The role of megalin in AKI, and the transition to CKD
This VA supported research examines the role of megalin in AKI, and the transition to CKD. AKI is a major contributor to morbidity, mortality and higher cost of care. Early on, Dr. Hamad’s lab found that stanniocalcin-1 (a mitochondrial intracrine) overexpression in mice confers resistance to ischemic AKI. Later, Dr. Hamad’s lab found that megalin shuttles hormones (stanniocalcin-1, angiotensin-II and TGF-β) from the cell-surface to the mitochondria and mapped the internalization pathway. Importantly, deletion of megalin specifically in tubular epithelial cells in mice aggravates AKI and accelerates the progression to CKD. Dr. Hamad’s lab is currently examining pathways of injury that are triggered by deletion of megalin.

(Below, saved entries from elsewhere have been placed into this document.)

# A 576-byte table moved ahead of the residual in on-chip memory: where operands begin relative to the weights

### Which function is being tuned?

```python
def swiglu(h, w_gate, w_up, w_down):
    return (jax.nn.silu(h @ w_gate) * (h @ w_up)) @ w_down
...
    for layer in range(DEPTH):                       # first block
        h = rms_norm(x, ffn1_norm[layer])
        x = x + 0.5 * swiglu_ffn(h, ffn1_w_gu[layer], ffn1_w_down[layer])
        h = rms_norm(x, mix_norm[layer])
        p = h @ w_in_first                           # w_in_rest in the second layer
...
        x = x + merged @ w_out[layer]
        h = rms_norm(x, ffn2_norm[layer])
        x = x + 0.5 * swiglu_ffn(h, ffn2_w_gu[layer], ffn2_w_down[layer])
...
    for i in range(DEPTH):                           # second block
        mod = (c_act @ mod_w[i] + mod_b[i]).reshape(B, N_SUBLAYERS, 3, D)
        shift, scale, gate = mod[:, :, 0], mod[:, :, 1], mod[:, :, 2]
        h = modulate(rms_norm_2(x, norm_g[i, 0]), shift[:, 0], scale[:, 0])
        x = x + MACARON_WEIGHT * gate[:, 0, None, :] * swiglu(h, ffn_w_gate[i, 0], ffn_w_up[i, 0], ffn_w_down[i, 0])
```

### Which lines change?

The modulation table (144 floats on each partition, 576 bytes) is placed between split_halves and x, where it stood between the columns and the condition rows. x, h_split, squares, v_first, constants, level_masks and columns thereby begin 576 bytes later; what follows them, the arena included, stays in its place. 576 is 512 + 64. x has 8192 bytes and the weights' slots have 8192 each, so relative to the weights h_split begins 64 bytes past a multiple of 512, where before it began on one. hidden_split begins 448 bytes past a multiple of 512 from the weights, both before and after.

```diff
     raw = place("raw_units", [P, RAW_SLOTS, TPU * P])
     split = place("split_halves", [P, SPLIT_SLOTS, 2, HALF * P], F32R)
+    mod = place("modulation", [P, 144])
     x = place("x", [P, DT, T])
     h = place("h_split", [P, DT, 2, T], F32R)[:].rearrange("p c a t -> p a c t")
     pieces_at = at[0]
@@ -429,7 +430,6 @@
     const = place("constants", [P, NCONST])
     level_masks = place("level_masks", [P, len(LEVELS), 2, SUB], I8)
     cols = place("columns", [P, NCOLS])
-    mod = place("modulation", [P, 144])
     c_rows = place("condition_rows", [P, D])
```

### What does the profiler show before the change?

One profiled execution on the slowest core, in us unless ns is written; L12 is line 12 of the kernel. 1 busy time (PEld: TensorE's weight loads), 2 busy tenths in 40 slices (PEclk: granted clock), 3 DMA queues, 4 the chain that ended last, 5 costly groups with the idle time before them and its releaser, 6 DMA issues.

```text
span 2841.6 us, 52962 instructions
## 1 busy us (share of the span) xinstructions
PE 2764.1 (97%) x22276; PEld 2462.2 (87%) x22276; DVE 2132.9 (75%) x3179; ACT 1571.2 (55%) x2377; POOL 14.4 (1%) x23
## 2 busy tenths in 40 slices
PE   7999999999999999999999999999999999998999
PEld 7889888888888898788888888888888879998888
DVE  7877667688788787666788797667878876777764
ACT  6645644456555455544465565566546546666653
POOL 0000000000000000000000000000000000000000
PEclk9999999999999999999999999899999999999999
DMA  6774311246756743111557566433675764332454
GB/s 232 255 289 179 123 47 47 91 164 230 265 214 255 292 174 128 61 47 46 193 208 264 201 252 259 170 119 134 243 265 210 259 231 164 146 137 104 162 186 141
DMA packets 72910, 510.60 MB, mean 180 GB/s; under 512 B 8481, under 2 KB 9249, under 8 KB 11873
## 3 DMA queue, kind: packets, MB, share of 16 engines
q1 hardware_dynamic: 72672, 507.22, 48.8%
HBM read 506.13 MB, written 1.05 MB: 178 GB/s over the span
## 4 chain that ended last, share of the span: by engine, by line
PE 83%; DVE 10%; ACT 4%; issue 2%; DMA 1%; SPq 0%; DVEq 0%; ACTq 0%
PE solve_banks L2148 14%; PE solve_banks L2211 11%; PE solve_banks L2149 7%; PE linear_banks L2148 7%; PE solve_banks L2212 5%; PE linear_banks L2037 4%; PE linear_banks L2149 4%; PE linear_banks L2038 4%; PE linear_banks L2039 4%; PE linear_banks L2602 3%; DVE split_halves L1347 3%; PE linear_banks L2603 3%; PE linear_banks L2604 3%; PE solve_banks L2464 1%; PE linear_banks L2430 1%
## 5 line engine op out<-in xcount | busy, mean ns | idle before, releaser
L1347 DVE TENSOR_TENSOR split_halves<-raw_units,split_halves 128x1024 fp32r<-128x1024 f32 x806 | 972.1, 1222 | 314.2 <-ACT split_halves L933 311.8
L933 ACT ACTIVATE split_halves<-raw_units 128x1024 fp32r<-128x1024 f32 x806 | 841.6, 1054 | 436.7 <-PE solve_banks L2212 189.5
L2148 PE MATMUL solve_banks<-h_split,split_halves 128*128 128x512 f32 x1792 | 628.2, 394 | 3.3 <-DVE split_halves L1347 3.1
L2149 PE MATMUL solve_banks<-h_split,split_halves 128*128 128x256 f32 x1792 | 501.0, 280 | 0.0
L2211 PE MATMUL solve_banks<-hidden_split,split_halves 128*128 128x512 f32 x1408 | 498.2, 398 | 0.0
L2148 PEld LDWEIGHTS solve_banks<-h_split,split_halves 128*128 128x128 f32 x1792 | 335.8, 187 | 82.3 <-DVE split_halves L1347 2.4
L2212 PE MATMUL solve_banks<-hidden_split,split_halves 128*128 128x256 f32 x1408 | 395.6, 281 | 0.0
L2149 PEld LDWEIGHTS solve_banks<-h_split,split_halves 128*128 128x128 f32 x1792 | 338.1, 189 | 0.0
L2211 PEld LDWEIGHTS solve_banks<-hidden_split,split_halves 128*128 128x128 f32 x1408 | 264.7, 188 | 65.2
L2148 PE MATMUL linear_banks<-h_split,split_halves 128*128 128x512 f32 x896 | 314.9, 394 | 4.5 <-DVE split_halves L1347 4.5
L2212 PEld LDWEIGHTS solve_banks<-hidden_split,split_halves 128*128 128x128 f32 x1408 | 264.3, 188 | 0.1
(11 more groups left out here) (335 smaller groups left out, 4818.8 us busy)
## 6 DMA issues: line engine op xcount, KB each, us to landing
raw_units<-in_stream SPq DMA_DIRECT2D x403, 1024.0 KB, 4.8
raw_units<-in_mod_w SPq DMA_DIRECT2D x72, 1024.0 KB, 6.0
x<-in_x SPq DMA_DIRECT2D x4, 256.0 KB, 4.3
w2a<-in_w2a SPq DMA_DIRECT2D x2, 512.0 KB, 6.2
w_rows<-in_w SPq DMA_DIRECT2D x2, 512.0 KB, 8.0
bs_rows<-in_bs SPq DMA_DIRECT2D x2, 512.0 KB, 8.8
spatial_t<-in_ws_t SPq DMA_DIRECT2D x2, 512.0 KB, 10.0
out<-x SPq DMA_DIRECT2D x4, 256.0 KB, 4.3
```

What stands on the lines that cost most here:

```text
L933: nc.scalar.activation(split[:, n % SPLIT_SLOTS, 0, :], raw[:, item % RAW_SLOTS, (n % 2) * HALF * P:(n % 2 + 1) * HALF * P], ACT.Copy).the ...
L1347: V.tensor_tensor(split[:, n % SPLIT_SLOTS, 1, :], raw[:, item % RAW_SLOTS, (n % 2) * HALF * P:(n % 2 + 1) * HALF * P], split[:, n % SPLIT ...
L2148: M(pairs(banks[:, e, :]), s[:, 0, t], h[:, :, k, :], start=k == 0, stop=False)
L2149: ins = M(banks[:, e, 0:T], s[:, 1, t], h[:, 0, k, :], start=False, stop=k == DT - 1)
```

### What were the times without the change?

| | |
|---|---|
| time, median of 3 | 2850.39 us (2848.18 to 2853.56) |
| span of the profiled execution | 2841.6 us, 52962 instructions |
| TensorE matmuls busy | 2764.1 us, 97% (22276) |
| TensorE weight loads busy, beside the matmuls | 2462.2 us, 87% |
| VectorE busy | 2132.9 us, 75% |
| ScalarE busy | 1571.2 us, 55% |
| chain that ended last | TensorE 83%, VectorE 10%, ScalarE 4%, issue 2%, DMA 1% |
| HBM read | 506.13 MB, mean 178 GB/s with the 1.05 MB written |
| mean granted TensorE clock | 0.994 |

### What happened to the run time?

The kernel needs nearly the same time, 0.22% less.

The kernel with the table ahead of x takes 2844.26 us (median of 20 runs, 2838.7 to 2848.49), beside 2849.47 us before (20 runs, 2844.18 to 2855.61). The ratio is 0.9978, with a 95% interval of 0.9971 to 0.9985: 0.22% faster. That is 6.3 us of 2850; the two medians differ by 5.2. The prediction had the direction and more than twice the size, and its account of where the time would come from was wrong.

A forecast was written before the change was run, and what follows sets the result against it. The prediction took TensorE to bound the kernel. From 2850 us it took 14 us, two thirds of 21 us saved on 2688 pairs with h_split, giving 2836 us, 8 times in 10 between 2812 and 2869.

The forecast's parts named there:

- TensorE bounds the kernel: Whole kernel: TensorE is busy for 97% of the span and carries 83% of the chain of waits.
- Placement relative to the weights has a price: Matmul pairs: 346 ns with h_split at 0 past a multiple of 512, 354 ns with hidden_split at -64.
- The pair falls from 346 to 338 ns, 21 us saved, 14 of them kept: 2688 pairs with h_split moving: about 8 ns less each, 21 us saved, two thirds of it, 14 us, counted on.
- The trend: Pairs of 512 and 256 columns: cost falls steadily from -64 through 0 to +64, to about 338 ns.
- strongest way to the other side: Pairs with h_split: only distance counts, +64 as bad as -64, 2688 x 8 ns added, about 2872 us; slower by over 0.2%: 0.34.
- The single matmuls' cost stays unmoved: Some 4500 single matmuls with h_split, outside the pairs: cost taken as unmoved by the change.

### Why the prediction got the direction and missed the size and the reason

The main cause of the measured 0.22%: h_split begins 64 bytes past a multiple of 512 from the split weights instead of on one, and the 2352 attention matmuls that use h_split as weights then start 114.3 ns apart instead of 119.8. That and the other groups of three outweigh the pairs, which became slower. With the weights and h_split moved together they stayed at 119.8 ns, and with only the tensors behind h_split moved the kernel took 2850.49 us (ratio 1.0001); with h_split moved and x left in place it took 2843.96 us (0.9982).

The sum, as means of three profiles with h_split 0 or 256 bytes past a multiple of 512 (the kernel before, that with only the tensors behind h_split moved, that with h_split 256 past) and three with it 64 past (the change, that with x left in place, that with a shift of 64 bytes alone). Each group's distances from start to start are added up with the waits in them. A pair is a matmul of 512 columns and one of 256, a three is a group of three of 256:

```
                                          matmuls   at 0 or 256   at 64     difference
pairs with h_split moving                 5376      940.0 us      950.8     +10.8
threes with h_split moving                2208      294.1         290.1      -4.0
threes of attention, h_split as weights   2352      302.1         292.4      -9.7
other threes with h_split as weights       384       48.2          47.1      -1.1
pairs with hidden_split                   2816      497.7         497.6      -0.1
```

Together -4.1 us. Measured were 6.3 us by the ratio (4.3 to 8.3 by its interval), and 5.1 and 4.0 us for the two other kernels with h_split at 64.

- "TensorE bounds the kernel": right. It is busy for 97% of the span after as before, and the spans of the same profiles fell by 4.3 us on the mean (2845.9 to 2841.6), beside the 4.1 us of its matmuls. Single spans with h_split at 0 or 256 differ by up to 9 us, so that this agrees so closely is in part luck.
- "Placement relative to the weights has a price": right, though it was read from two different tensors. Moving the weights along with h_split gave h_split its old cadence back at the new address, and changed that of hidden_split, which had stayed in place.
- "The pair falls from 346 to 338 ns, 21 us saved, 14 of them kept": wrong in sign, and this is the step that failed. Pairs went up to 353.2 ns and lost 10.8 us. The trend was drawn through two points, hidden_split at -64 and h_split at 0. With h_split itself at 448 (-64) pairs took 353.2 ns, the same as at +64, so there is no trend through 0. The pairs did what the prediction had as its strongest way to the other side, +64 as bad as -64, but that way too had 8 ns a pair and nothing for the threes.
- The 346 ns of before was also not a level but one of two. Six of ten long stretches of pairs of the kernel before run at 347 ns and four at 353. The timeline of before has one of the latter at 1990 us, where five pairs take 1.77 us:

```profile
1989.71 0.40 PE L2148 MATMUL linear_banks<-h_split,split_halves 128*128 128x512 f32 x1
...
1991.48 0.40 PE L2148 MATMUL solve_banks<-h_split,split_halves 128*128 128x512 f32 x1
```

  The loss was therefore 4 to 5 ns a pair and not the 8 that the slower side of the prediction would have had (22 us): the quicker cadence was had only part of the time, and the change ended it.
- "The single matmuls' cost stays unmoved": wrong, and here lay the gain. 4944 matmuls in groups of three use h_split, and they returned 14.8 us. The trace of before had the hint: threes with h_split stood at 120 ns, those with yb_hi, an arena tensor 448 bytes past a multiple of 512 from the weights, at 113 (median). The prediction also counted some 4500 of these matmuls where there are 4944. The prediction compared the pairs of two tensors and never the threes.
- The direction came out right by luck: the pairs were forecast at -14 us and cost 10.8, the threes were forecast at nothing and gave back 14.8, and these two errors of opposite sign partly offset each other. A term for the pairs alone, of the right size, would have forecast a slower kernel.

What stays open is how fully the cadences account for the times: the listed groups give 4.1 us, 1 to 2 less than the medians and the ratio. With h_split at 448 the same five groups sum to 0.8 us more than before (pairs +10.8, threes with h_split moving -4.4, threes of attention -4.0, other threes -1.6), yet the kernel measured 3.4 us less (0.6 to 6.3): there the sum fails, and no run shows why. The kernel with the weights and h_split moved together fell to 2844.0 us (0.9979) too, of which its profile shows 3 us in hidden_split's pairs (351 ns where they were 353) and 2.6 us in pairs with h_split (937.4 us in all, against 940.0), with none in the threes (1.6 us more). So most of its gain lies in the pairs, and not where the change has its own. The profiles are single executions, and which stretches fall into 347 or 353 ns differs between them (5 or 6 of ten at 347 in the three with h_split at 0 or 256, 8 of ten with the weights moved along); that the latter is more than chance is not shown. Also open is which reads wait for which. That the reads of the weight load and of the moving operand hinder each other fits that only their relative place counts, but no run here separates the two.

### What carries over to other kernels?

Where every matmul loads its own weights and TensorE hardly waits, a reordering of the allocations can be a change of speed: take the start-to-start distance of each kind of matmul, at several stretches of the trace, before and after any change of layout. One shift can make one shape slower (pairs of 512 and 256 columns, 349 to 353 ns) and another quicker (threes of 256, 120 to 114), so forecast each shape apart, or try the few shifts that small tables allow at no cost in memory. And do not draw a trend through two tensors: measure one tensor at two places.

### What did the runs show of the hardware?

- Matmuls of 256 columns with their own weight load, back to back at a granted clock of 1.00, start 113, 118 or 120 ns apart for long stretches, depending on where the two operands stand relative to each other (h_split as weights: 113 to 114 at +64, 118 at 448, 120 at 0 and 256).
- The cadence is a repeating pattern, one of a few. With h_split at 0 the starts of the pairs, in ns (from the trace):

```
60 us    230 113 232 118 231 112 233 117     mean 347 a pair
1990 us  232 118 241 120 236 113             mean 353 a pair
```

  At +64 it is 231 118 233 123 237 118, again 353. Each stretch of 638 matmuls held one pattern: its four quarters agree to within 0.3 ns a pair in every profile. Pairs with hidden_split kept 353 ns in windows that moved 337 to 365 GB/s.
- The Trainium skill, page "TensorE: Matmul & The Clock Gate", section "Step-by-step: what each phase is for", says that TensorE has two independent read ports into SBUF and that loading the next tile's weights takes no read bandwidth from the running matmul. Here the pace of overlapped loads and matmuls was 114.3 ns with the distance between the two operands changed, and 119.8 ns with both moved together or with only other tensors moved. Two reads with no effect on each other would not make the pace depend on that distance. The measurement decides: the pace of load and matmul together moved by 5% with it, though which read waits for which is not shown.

Pathways of injury and potential therapeutic targets
Mesoamerican nephropathy is a form of CKD prevalent in agricultural communities in Central America and many other agricultural communities worldwide (India, Sri Lanka, Thailand, Egypt, Argentina, etc.). It affects predominantly young male subjects. This advanced research project is based on observations linking CKD in migrant workers (surveyed in a Houston safety net hospital) with past exposure to agrochemicals and heavy metals. In a mouse model for the disease (repeated injections of the herbicide paraquat), Dr. Hamad’s lab identified pathways of injury and potential therapeutic targets. Future research will focus on those targets.